Один день Ивана Денисовича - Солженицын Александр Исаевич. Страница 29
Об этом старике говорили Шухову, что он по лагерям да по тюрьмам сидит несчетно, сколько советская власть стоит, и ни одна амнистия его не прикоснулась, а как одна десятка кончалась, так ему сразу новую совали.
Теперь рассмотрел его Шухов вблизи. Изо всех пригорбленных лагерных спин его спина отменна была прямизною, и за столом казалось, будто он еще сверх скамейки под себя что подложил. На голове его голой стричь давно было нечего — волоса все вылезли от хорошей жизни. Глаза старика не юрили вслед всему, что делалось в столовой, а поверх Шухова невидяще уперлись в свое. Он мерно ел пустую баланду ложкой деревянной, надщербленной, но не уходил головой в миску, как все, а высоко носил ложки ко рту. Зубов у него не было ни сверху, ни снизу ни одного: окостеневшие десны жевали хлеб за зубы. Лицо его все вымотано было, но не до слабости фитиля-инвалида, а до камня тесаного, темного.
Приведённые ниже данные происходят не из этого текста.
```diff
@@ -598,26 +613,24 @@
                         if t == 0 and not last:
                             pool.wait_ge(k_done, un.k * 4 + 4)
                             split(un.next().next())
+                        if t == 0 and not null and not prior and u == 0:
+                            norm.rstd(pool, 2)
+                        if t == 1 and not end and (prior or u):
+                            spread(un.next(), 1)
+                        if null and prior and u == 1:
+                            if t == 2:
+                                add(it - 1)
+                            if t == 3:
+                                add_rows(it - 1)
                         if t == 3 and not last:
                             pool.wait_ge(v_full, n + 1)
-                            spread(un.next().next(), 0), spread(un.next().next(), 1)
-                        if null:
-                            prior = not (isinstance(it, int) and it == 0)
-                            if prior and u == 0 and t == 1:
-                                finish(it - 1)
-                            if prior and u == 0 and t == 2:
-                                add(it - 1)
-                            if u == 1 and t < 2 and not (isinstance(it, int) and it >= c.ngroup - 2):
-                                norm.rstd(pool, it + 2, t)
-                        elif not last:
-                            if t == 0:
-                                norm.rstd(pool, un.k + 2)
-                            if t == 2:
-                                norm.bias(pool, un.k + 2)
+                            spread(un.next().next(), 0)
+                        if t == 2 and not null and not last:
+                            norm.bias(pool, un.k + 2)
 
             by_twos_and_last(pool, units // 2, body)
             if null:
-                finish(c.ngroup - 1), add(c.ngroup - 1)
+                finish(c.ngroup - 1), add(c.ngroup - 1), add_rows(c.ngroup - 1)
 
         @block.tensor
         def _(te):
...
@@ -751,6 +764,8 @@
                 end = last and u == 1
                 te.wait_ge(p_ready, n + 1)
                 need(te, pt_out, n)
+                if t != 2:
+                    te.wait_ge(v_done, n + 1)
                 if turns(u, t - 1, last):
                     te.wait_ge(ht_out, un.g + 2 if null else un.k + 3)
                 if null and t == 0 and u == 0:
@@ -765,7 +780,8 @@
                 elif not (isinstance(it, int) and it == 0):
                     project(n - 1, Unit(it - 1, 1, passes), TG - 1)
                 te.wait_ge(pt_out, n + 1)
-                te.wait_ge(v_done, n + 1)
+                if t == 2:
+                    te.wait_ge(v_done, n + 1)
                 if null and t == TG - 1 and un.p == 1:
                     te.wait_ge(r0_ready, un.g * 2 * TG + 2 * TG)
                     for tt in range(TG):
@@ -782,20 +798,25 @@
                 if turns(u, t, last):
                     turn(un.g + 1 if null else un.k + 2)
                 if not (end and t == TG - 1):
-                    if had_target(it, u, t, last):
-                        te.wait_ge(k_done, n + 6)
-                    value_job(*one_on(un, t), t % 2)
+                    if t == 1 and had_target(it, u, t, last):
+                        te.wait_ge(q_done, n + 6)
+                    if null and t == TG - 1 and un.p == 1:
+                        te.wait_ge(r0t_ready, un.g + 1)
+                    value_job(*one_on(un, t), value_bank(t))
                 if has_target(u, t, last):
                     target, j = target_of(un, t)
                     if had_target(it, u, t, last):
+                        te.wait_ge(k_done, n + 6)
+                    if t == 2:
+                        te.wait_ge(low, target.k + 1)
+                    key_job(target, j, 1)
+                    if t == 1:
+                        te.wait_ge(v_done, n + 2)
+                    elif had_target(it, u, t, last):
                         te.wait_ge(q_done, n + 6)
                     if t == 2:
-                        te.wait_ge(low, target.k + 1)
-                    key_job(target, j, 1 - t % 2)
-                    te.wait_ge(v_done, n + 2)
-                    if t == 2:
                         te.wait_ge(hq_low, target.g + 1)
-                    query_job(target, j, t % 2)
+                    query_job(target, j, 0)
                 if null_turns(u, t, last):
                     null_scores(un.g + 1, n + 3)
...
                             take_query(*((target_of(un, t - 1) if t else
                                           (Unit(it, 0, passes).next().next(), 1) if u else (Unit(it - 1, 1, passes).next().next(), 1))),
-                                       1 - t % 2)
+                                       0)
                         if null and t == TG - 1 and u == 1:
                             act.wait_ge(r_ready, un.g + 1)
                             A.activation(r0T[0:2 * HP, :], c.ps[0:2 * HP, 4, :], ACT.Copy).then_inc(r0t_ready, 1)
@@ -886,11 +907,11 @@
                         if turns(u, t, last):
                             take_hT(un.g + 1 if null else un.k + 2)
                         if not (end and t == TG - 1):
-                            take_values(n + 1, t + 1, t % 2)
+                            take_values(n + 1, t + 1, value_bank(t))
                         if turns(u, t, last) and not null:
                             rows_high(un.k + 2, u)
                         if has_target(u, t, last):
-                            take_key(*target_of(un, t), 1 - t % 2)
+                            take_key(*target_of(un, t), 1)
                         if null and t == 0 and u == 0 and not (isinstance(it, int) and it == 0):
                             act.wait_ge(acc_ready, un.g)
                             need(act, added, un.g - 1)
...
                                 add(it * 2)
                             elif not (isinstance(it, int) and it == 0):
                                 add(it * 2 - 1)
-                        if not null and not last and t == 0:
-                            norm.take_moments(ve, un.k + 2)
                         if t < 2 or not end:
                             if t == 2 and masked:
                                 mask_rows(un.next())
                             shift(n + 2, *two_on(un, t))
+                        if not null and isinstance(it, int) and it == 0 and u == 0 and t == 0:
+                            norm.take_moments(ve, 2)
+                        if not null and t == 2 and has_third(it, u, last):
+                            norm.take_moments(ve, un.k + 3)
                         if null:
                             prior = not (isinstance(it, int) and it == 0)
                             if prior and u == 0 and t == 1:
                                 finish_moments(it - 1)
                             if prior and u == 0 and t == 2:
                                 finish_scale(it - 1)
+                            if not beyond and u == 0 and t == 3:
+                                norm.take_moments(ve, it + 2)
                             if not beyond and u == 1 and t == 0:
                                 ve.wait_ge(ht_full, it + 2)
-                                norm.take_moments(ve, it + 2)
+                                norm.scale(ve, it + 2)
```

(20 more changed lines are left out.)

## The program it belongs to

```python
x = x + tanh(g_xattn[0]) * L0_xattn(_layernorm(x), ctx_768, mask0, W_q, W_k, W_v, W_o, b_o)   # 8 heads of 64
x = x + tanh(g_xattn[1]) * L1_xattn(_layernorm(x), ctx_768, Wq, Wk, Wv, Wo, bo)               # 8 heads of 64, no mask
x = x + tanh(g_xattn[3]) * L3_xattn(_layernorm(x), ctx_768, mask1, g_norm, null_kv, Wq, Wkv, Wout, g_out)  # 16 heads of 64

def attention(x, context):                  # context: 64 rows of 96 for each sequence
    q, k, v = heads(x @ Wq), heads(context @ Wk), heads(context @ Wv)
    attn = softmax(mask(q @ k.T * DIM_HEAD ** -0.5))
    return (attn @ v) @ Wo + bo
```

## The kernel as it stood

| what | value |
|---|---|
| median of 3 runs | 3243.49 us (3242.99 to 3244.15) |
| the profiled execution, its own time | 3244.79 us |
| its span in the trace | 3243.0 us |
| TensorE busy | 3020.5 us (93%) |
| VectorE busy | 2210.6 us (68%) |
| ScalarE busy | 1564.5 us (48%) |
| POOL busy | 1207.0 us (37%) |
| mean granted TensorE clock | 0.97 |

И по рукам, большим, в трещинах и черноте, видать было, что немного выпадало ему за все годы отсиживаться придурком. А засело-таки в нем, не примирится: трехсотграммовку свою не ложит, как все, на нечистый стол в росплесках, а — на тряпочку стираную.
Однако Шухову некогда было долго разглядывать его. Окончивши есть, ложку облизнув и засунув в валенок, нахлобучил он шапку, встал, взял пайки, свою и Цезареву, и вышел. Выход из столовой был через другое крыльцо, и там еще двое дневальных стояло, которые только и знали, что скинуть крючок, выпустить людей и опять крючок накинуть.
Вышел Шухов с брюхом набитым, собой довольный, и решил так, что хотя отбой будет скоро, а сбегать-таки к латышу. И, не занося хлеба в девятый, он шажисто погнал в сторону седьмого барака.
Месяц стоял куда высоко и как вырезанный на небе, чистый, белый. Небо все было чистое. И звезды кой-где — самые яркие. Но на небо смотреть еще меньше было у Шухова времени. Одно понимал он — что мороз не отпускает. Кто от вольных слышал, передавали: к вечеру ждут тридцать градусов, к утру — до сорока.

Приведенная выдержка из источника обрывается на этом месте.